Novel Object Recognition Test

Procedures for animal experiments were conducted in adherence to the European Communities Council Directive (86/609/ECC) and Spanish regulations (BOE 252/34367-91, 2005) for the use of laboratory animals. Experiments were performed on 3 month old male mice with a C57BL/6J background. Eight mice were used for each experimental condition. Mice were maintained on a 12 h light/dark cycle (lights on at 08:00 am), with water and food provided ad libitum. Object recognition test was performed according to a previously reported method.[58] Briefly, mice were first habituated to an empty open field apparatus (40 × 40 × 40 cm) for 5 min. After the habituation session, mice received an ip injection of compound 26 (1 mg/kg) or vehicle (NaCl 0.9%). Twenty minutes later, mice were placed again in the open field, which now included two identical copies of an object (“familiar” object) located in two adjacent corners, and mice were allowed to explore for 10 min (acquisition session). In the first test session (24 h after the acquisition session), the objects were replaced by a copy of the familiar object and an unknown object (“new object 1”) located in the previous positions. Finally, in the second test session (96 h after the acquisition session), the objects were replaced by another copy of the familiar object and a new unknown object (“new object 2”). Mice were allowed to explore for 10 min in each test session. The total time of object exploration (defined as the mouse touching an object with its nose or forepaws) was scored, and object recognition memory was calculated by the following discrimination ratio: time exploring the new object—time exploring the familiar object)/total time exploring both objects.

Docking Studies

Docking calculations were performed using Autodock4[59] (using ga_num_evals = 2512000, ga_run = 100 and all the other parameters set to their default values). The D1R active state homology model was retrieved from a previously reported[38] while the EM structure was retrieved from Protein Data Bank (PDB code 7X2F).[49,60] Both structures were prepared for docking using pdb2pqr[61,62] with propka[63,64] protonation option at pH 7.4 and the peoepb force field.[65] (R)- and (S)-26 were modeled using RDKIT (Open-source cheminformatics) and their protonation state were adjusted at pH 7.4 by ChemAxon cxcalc module (command line version of ChemAxon’s Calculator Plugins, v16.10.24.0, 2016). Binding mode pictures were created using PyMOL v1.8 and PLIP v1.4.4.

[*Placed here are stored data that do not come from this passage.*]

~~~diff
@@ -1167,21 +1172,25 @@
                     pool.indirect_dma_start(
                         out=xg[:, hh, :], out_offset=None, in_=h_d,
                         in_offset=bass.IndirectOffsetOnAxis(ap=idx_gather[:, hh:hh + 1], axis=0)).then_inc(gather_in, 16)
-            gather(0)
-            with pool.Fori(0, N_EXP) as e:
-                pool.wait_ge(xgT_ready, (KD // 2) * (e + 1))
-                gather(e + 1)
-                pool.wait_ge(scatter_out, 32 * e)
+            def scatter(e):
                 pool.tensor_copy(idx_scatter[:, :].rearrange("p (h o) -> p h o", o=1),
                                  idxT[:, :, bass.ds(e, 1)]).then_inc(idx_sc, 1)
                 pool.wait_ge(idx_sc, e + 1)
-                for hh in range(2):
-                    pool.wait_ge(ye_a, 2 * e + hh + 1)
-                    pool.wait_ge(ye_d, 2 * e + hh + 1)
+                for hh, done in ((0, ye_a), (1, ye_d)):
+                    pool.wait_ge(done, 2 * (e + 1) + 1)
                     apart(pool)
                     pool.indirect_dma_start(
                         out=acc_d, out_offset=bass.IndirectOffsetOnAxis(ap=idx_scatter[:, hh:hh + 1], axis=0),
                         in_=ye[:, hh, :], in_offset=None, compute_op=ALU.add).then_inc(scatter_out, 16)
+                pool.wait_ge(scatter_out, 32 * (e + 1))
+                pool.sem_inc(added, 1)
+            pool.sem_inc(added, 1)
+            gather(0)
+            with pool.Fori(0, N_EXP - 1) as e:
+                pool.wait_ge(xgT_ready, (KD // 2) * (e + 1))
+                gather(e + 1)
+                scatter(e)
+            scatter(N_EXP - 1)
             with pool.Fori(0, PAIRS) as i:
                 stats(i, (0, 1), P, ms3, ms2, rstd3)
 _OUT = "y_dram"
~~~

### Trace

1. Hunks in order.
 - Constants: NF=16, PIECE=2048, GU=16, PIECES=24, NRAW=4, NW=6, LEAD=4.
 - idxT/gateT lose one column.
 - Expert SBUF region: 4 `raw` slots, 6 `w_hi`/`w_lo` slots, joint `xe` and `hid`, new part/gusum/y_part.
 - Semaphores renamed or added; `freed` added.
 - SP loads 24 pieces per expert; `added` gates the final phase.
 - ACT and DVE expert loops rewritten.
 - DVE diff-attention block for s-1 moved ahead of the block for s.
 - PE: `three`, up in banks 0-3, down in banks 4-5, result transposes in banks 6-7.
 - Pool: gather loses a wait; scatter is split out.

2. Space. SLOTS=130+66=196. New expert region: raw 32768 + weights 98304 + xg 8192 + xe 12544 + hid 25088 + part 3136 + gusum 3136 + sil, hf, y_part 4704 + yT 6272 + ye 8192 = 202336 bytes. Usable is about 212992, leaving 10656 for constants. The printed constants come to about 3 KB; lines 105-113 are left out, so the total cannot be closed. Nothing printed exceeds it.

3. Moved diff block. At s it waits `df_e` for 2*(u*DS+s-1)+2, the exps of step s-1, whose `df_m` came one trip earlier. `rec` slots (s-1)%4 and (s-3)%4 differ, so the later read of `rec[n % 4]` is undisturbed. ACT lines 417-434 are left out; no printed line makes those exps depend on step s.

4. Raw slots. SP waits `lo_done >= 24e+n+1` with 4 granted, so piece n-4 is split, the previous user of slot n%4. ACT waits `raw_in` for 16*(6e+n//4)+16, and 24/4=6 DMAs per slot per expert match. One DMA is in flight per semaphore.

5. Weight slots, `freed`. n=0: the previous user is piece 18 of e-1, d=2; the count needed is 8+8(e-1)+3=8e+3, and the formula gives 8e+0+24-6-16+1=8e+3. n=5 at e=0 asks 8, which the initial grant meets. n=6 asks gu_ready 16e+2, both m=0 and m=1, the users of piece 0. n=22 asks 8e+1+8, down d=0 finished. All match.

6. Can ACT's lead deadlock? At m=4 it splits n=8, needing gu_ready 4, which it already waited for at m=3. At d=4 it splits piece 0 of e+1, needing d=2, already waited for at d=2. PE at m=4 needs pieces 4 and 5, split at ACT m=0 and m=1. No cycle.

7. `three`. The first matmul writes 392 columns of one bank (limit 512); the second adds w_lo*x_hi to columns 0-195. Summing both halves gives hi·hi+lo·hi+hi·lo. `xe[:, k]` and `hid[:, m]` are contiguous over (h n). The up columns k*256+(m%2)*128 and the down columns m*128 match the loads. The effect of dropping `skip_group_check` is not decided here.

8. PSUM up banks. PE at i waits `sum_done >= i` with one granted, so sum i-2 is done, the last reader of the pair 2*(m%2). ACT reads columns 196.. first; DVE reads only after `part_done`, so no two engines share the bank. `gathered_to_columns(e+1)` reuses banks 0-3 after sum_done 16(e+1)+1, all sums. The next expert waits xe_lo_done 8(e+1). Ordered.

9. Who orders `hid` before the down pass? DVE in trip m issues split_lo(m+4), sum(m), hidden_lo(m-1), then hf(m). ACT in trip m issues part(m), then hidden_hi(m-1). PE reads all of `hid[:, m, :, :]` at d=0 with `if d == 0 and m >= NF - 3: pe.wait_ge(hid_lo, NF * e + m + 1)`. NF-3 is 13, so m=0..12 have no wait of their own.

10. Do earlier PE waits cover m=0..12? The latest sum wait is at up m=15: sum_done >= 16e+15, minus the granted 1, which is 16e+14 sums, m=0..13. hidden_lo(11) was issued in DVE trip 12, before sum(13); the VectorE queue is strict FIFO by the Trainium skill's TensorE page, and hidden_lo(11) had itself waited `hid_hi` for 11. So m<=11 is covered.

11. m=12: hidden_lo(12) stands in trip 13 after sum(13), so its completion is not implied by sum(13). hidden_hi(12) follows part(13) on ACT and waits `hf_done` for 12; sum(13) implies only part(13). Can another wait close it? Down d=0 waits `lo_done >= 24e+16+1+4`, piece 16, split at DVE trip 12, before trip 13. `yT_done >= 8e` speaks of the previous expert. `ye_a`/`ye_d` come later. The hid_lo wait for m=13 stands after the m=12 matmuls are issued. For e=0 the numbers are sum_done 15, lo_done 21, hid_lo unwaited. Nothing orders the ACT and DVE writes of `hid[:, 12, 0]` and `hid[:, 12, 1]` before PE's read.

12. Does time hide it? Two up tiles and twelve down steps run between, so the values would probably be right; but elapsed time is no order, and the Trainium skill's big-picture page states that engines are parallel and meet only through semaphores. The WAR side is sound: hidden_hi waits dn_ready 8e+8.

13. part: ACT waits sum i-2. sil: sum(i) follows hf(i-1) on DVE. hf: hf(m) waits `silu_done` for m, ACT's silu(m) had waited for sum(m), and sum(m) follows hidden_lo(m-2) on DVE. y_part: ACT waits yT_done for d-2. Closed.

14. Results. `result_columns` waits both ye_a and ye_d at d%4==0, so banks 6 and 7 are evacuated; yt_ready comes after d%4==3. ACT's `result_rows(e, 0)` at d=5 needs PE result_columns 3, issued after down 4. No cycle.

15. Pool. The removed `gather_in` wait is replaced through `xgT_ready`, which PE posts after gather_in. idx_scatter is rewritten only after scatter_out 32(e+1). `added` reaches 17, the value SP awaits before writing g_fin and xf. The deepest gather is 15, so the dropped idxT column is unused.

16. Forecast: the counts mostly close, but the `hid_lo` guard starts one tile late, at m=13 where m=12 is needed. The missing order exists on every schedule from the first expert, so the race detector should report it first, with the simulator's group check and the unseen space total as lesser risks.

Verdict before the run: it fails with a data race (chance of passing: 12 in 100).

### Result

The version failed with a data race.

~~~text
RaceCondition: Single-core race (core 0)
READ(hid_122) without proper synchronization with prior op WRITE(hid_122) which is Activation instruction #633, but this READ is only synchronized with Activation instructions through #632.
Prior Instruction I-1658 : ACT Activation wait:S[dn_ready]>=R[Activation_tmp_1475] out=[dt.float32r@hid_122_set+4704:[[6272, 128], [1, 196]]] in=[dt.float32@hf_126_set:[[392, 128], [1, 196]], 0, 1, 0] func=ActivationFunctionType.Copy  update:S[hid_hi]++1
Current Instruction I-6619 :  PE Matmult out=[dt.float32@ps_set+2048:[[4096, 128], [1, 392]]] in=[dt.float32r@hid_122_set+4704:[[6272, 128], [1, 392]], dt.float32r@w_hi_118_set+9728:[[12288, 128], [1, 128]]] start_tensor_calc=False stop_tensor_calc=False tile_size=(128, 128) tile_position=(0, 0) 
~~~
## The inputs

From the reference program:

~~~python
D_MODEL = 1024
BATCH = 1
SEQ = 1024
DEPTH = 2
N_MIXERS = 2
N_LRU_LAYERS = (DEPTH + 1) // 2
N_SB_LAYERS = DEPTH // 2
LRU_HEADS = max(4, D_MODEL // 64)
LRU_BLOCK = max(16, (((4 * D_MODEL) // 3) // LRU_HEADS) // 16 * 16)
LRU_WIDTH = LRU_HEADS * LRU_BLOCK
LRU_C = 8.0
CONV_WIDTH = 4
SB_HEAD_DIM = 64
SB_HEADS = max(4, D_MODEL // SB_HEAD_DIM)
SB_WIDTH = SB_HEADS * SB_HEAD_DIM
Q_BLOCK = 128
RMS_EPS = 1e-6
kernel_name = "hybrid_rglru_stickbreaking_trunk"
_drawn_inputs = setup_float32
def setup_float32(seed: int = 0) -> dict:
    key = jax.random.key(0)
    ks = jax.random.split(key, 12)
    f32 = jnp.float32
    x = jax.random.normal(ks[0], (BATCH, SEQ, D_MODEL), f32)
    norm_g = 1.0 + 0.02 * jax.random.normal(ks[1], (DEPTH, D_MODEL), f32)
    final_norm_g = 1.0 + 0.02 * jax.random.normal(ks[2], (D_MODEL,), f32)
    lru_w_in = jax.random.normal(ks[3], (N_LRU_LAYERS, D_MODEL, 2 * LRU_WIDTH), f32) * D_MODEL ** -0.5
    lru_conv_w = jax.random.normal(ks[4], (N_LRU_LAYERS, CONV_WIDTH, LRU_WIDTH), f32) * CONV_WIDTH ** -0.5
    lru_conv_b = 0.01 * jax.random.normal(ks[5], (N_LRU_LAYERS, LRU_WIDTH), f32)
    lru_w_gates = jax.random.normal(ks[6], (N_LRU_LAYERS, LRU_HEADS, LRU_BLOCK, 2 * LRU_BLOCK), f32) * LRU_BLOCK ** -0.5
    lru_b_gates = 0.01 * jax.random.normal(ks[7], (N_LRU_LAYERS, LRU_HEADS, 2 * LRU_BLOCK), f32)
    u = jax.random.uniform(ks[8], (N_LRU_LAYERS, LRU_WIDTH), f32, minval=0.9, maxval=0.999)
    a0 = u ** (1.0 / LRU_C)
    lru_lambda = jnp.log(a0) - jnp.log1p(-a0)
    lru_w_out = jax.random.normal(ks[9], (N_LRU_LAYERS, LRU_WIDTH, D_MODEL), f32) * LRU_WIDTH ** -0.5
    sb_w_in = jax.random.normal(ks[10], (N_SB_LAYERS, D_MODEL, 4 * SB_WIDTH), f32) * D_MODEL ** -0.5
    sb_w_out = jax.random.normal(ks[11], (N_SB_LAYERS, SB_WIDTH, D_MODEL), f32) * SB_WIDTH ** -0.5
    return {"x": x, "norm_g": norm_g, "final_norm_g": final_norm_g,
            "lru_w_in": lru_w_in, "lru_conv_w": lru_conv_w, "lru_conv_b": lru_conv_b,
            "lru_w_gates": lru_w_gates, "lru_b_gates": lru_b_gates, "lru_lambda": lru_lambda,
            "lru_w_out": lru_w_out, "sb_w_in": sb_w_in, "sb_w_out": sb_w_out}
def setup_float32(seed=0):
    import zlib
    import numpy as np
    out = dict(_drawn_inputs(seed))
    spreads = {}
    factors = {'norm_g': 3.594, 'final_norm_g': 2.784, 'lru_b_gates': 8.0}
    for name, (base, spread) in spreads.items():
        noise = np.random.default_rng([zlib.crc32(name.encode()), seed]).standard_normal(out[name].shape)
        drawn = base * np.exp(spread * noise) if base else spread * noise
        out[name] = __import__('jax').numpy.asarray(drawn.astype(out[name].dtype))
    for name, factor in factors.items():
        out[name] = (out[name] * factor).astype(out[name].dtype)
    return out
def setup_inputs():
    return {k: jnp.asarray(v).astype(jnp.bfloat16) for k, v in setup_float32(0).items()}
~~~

Short MD simulations were performed using Gromacs v201814.[66] Previous to any simulation, the protein–ligand complex was embedded into a 128 POPC pre-equilibrated membrane. The Amber14SB,[67] the GAFF[68] and the Lipid14[69] force-field set of parameters were employed for the D1R active state model, the docking poses and the POPC (phosphatidylcholine) membrane, respectively. Simulations were carried out in explicit solvent using the SPC (simple point-charge) water model[70] with the imposition of periodic boundary conditions via a cubic box, at 0.15 M (NaCl). The temperature was maintained at 300 K using a V-rescale thermostat[71] and the pressure was maintained at 1 atm using a Berendsen barostat.[70] All bonds involving hydrogen atoms were constrained using the LINCS algorithm.[72,73] Before the production runs, the structure was energy minimized followed by a NVT (number of particles, volume, and temperature) equilibration, a slow heating-up phase (at constant temperature and pressure) and a NPT (number of particles, pressure, and temperature) equilibration, using harmonic position restraints on the heavy atoms of the protein. Then, the production run was performed without position restraints.